元修还是那个姿势坐在榻上,我走过去,轻轻的摸了摸他的脸:“元修,元修,你真的不认识我了吗?我是贺成璧啊!” 
他动了动,眼珠终于缓缓的转向我,看了半晌,他突然伸手打了我一下,然后便无声的笑起来。笑着笑着,他含糊的说了句什么,我没有听清,让他再说时,他却闭上了嘴,软软的靠在我身上。我低头看时,他已合上眼睛,仿佛很困倦了似的。 
我凭他靠着我,只不过分别了几个月的时间,斯人却已非当年。我不是多愁善感的人,但是我现在只觉得无边的绝望,我不知道怎么样才能让他恢复到以前的样子。那曾为我所厌憎的乖戾性子,现今想来,却是如此的鲜活与灵动。他就是那样的人,为什么要让他变成这样一具行尸走肉? 
他现在的样子,比他死了还要让我难过。 
我轻轻的拍着他的后背,这时小宫女走了进来:“贺先生,到了皇上喝水的时候了。

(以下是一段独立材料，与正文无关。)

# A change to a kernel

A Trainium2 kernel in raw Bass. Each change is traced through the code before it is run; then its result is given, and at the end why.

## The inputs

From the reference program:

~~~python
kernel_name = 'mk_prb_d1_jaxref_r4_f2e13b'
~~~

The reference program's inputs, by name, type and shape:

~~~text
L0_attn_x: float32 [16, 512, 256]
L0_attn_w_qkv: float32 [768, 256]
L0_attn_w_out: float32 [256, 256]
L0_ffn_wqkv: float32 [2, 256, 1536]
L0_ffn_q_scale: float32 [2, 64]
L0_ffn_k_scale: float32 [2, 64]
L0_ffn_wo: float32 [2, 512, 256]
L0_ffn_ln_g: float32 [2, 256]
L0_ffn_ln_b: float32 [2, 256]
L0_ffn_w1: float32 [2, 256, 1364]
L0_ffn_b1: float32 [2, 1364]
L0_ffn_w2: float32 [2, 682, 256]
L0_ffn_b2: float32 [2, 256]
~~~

” 
我让开身,看那小宫女用银匙一点一点的给元修喂水。他乖乖的喝着,很安静。 
高欢的目的达到了,元修现在,终于彻底的安静了。 
第 19 章 
这也许是天下最为寂寞的宫殿,清晨至黄昏,唯有屋内几只画眉是活泼的。宫女们在两旁的屋子里低声喁喁,连偶尔的浅笑都是要用手来遮掩住的。当班的几人闲散的坐在离元修不远的廊前台阶上,元修独自蹲在一棵枯树下,对着树根周围的积雪发呆。紫绸的厚实披风长长的拖在地上,边缘处装饰的白色皮毛上粘了雪水,在他一站起来的当儿,星星点点的泥渍染到了银色长袍的下摆。然而他却对此毫无意识,站起来,又怔怔的停在那里,对着太阳,看自己的手腕。 
我看过他手腕上那块扭曲的粉红色疤痕,据说是去什么飞虎营时受了伤留下的,可是怎么受的伤,却没有人能说清楚了。我没有去问连富,我的直觉告诉我,如果我表现的对元修太过关心,那么对我对他,都没有什么好处。但是,作为一个大夫,我看得出那不是刀枪所致,倒像是撕咬出来的。可是,以他的身份,谁能去咬他呢? 
我想不明白了。 
远远的小太监们抬着食盒走了过来,我知道午饭的时候到了。宫女们起身,将元修引向屋中,现下他可真的是听话了,不但听话,而且自己不说话。 
我不知道他到底还能不能说话,他似乎沉浸到了自己的世界中而与外边完全隔绝了。不过我也曾听过他含糊的发过几个短暂的音,其中的意思,便不得而知了。 
作为元修的大夫,我获得了和皇帝同桌吃饭的所谓特权。元修在吃饭时显得无比专注,他摇头拒绝了宫女的服侍,一双乌黑的眼睛,黑洞洞的盯着眼前的饭菜,倒像是和它们有仇似的。 
“这个不能吃的,会上火。”我挡住了他的筷子,他默默的收回了手。 
过了一会儿,他又把筷子伸向那个飘满红油的盘子里去。我直接握住了他的手:“这个不能吃,否则你会不舒服的。” 
他缓缓的把眼睛移向我,我也直视着他,我希望可以从他的眼中看出些什么。可是,我只看到了愤恨。 
一个神志受损的人怎么会有这样的眼神?我这才想起来,自从我看到他之后,他的眼中不是冷森森的没有什么表情,便是流露出深不可测的恨意。这双眼睛配在那样漂亮的一张脸上,看起来实在诡异。 
他的心里,到底还有没有残存着一点点知觉呢? 
我正在胡思乱想,元修却手一松,筷子掉在桌子上,旁边有人递过来新的,他却看也不看,笔直的站起来,摇摇晃晃的离开了座位。向离间的屋中走去。我没想到他会赌气不吃,一时间也不知道怎么办才好。 
下午在元修睡觉的时候,我在院中遇到了今天当班的小宫女玉琳,我问她道:“皇上后来可又吃了东西没?” 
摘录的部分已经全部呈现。